BEGIN

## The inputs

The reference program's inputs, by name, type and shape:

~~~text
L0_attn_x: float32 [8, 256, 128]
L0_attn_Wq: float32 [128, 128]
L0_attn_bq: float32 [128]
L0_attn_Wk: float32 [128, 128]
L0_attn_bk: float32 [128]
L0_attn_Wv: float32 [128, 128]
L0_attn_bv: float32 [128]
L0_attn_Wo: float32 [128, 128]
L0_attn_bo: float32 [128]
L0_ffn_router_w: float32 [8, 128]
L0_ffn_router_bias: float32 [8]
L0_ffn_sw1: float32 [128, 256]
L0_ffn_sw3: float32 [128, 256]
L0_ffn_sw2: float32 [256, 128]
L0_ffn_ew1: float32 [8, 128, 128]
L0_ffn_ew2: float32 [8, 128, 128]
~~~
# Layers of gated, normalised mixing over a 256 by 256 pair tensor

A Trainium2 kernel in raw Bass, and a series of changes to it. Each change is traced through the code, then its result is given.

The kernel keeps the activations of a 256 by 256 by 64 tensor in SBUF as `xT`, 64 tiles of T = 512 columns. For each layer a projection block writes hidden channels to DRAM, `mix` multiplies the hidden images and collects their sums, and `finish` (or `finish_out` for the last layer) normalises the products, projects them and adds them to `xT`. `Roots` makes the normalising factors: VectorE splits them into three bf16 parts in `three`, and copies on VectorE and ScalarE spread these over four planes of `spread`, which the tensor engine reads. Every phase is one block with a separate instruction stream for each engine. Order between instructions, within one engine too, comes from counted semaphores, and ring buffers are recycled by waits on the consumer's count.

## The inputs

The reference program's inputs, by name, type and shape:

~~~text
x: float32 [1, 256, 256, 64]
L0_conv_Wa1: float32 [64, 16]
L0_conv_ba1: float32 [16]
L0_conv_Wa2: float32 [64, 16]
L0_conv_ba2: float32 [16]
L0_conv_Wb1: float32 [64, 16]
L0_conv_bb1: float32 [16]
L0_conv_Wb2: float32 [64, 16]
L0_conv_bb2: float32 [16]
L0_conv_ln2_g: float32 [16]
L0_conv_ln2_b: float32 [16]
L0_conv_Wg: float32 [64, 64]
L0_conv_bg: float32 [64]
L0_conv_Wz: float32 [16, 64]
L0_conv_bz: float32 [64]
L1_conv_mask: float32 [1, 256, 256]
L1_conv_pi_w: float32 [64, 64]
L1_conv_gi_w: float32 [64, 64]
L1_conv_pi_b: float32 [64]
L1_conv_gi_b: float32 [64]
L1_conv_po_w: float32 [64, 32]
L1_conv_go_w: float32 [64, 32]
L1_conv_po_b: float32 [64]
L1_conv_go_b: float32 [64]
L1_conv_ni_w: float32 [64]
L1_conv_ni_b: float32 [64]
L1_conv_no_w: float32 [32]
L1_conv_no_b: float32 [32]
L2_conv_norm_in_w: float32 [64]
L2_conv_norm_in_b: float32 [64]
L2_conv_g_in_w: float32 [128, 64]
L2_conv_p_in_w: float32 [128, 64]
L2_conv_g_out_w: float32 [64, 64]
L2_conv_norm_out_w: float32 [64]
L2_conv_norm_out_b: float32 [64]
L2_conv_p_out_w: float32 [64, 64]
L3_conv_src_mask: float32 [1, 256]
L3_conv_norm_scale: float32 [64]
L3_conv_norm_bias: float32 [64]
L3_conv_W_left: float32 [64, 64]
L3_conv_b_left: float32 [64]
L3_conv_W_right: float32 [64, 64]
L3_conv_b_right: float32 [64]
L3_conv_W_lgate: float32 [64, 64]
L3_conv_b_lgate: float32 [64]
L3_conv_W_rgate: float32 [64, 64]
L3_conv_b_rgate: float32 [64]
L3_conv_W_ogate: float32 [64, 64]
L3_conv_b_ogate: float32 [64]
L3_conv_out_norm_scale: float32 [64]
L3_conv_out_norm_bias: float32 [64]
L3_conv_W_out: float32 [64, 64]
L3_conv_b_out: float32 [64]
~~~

END

**WORK INSTRUCTIONS**
Look through the entries above. Extract each line with the word "over".

**WRITTEN SOLUTION**
# Layers of gated, normalised mixing over a 256 by 256 pair tensor
The kernel keeps the activations of a 256 by 256 by 64 tensor in SBUF as `xT`, 64 tiles of T = 512 columns. For each layer a projection block writes hidden channels to DRAM, `mix` multiplies the hidden images and collects their sums, and `finish` (or `finish_out` for the last layer) normalises the products, projects them and adds them to `xT`. `Roots` makes the normalising factors: VectorE splits them into three bf16 parts in `three`, and copies on VectorE and ScalarE spread these over four planes of `spread`, which the tensor engine reads. Every phase is one block with a separate instruction stream for each engine. Order between instructions, within one engine too, comes from counted semaphores, and ring buffers are recycled by waits on the consumer's count.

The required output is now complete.